The Rescue (Jimmy Chin and E. Chai Vasarhelyi, USA/UK 2021)
Following their celebrated Free Solo (2018), husband and wife Jimmy Chin and E. Chai Vasarhelyi have assembled another adventure-thriller documentary based on the 2018 event that had enthralled global audiences: the impressive extrication of twelve boys and their soccer coach from Luang Nang Non cave in Thailand’s Chiang Rai province. A fateful decision to explore the cave just before heavy rain had trapped the boys deep in its caverns after their route was flooded by rising currents. Although the ensuing race to save the boys had involved several thousand international participants, this profile chiefly headlines four recreational cave divers who were among the principals to evacuate them. Commissioned by National Geographic, Chin’s and Vasarhelyi’s latest film is the first feature documentary on the subject amid a deluge of other productions. Narrowly focusing on only the divers’ accounts of events during the rescue operation was a consequence of deeper pockets having bagged the rights to stories from the boys and their families. Working during the pandemic meant a distant approach for filmmakers, where subjects could only be interviewed remotely, while travel restrictions made research all the more challenging. The result is a fairly mechanical procedural that nonetheless promises a captivating time.
Yuni (Kamila Andini, Indonesia/Australia/France/Singapore 2021)
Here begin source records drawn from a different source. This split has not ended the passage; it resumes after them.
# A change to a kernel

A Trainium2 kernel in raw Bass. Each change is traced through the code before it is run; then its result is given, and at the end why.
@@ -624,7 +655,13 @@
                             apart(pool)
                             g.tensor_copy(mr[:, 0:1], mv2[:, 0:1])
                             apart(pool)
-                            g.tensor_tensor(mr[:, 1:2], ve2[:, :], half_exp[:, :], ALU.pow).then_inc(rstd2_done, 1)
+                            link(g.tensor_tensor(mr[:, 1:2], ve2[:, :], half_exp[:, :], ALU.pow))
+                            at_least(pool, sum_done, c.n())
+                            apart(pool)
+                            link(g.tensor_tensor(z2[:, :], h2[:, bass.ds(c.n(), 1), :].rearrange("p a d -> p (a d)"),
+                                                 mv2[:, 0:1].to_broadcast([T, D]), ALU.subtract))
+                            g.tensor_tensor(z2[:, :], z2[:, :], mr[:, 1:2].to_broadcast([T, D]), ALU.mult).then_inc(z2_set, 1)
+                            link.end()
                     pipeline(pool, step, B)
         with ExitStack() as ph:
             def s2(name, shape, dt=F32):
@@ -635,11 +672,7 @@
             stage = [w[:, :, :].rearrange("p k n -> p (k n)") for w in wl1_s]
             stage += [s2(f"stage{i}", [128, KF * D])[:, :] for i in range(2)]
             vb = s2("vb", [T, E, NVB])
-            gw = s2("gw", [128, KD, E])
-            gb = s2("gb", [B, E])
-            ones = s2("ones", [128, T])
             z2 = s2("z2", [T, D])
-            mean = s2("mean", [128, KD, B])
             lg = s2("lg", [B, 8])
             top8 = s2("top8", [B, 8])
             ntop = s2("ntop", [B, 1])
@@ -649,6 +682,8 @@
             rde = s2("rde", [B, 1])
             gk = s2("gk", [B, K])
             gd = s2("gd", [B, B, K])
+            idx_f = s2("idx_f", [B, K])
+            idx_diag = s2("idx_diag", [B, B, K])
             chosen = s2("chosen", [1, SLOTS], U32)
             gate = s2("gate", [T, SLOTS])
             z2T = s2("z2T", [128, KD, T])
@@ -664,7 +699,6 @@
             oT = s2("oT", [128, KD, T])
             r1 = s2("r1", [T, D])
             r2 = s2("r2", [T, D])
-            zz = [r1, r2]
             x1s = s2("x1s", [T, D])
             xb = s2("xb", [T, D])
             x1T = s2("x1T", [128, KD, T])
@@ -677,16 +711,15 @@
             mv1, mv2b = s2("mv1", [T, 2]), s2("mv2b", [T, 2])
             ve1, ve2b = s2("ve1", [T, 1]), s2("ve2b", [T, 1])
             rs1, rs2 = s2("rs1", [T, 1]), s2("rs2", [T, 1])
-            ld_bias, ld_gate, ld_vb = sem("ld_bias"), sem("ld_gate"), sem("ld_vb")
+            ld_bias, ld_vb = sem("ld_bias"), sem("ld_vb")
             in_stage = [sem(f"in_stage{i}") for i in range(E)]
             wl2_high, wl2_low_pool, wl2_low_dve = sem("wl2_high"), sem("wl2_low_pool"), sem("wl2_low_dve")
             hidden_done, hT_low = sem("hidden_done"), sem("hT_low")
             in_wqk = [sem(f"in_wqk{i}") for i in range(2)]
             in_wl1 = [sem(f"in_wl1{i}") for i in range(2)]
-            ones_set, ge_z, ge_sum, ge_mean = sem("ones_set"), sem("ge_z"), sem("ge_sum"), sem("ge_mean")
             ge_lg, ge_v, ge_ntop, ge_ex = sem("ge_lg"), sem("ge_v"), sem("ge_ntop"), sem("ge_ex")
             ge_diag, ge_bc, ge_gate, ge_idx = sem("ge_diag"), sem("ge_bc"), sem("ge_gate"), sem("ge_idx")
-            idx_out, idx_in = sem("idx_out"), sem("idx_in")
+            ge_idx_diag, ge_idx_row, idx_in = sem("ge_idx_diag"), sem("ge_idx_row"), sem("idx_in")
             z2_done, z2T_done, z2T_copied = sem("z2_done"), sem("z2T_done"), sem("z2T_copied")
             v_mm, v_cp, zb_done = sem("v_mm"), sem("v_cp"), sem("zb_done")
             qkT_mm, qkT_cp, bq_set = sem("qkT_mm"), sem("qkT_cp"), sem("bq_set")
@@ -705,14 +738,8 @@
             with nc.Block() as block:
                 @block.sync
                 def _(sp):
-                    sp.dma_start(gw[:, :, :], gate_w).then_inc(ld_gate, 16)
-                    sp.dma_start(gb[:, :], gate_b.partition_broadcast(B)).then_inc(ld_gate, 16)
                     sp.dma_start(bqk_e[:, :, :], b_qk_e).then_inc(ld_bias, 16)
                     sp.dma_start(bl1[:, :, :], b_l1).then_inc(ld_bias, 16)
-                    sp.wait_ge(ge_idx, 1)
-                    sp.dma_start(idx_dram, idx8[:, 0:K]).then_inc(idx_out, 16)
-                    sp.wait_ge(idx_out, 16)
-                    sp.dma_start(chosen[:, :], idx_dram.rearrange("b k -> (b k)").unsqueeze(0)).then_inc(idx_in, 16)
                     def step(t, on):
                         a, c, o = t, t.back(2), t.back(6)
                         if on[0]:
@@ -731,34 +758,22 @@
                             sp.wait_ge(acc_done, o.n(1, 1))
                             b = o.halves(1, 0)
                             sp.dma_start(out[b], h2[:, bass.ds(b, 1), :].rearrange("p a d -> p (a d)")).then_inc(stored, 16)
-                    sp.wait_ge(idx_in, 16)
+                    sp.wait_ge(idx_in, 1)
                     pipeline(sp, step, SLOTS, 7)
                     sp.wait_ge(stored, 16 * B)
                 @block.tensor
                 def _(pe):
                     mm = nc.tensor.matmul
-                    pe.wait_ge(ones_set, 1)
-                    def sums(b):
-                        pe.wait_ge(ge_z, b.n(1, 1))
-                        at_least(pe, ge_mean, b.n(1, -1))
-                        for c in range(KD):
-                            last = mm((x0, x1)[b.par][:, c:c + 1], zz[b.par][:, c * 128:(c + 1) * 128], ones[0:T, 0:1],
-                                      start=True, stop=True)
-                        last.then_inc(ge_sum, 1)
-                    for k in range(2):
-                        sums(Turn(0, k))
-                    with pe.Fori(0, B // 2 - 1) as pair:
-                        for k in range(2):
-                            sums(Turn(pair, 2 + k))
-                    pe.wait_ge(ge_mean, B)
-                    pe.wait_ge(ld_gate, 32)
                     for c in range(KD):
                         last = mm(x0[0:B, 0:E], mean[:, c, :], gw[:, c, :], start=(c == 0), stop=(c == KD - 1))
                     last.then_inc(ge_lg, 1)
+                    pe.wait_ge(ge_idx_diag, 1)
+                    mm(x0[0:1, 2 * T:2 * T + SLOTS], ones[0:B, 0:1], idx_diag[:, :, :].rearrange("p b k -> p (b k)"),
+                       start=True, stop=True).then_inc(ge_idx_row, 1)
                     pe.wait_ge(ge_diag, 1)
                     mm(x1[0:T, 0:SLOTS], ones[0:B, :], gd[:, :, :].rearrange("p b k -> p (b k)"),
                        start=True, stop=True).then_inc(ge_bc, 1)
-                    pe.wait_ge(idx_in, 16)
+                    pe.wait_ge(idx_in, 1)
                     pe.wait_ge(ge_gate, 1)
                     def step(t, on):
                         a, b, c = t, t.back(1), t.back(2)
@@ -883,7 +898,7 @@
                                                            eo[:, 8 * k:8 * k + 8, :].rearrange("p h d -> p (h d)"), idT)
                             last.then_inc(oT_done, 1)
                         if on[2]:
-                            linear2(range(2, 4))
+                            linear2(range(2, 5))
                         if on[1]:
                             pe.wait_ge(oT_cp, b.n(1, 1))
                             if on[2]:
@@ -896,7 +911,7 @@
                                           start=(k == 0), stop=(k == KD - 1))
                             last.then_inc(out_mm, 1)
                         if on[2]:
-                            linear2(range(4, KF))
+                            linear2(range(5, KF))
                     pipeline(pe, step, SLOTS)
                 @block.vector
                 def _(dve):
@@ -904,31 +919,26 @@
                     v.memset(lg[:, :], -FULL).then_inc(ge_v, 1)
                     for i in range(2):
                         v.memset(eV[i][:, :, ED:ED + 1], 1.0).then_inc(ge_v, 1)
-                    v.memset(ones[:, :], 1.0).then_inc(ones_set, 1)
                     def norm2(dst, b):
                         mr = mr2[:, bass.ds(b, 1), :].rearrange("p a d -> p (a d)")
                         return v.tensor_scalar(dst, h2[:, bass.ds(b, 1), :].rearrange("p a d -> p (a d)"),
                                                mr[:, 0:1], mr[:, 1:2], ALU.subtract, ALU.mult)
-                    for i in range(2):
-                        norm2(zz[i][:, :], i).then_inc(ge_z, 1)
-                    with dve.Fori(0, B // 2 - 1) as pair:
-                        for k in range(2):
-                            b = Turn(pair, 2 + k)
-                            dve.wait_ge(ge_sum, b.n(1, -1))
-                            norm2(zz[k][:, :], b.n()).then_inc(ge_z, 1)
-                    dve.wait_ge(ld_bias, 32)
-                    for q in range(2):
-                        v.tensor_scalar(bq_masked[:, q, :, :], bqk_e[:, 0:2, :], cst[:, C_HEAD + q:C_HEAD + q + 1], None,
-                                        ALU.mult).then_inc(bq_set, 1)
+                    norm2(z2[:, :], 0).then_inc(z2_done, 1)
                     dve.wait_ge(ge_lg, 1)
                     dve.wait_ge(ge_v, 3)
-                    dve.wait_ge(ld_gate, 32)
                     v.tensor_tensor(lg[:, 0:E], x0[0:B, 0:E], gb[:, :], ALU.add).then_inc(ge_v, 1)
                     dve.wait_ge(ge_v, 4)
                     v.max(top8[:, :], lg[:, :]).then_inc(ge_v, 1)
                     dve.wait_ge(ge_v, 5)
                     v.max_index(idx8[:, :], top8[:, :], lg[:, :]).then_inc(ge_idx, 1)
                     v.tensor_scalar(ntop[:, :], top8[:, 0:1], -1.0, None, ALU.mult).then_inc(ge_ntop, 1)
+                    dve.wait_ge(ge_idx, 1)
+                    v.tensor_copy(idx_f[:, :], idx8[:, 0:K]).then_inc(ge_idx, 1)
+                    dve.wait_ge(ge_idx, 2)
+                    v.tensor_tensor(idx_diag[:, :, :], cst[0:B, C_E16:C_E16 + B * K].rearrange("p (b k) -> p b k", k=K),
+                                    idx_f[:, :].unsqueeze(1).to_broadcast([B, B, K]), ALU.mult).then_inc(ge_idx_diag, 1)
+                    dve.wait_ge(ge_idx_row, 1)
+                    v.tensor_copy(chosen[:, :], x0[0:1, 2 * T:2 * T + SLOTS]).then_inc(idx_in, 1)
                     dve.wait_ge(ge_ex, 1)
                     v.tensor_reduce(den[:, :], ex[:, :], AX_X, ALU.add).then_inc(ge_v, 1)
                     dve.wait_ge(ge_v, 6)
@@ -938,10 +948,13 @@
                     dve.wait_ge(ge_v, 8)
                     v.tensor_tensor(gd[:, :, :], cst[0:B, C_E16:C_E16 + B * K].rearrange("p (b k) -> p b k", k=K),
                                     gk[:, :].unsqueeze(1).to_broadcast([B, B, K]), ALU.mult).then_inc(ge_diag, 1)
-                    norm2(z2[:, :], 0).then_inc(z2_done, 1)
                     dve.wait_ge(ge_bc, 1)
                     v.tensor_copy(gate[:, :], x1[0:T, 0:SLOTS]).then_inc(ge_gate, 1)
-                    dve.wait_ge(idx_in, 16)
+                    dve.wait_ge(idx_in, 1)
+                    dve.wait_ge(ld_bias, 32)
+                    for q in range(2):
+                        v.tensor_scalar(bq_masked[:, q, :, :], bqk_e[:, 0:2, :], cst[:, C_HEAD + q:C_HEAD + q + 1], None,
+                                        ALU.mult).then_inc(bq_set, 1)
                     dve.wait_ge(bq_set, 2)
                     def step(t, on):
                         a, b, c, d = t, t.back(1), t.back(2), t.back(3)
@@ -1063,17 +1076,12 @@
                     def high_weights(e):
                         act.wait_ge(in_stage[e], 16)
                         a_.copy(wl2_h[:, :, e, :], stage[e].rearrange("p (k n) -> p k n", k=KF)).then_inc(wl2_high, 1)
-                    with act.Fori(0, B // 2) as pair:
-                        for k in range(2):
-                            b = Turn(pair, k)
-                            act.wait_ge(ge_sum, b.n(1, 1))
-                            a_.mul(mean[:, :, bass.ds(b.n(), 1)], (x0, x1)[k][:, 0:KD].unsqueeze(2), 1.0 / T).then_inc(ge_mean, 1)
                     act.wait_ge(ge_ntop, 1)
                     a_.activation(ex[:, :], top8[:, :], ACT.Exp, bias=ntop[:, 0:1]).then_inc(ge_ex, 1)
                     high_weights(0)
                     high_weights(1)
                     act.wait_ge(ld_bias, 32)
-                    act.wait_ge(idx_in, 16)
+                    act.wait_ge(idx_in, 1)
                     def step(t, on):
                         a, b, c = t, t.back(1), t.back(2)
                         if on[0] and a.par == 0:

The coming-of-age genre in cinema enjoys timeless appeal because what distinguishes new entries into the fold are the unique cultural stories introduced in each encounter. Kamila Andini’s third film as writer-director is a loving portrait of Yuni (Arawinda Kirana), a 16-year-old small town girl who is just starting to explore her sexuality with a boy she likes when her family begins prepping her for matrimonial suitors, one of whom turns out to be uncomfortably close to her. The story was inspired by the poetry of Sapardi Djoko Damono, the late Indonesian author whose 1989 poem Hujan Bulan Juni (Rain in June) not only serves as a metaphor for the protagonist’s displacement into adulthood, but also influenced Yuni’s name and her love for literature. Set in Serang, a city in Java’s westernmost province of Benten, Kamila and co-writer Prima Rusdi have sought to point urgently to local women’s issues through this narrative, with child marriage at the forefront. Following its world premiere at TIFF, this serenely crafted picture won the festival’s top Platform Prize. At the 2021 Indonesian Film Festival, Jakarta native Arawinda won Best Actress for her intricate role which had also required her to master the Java Serang language.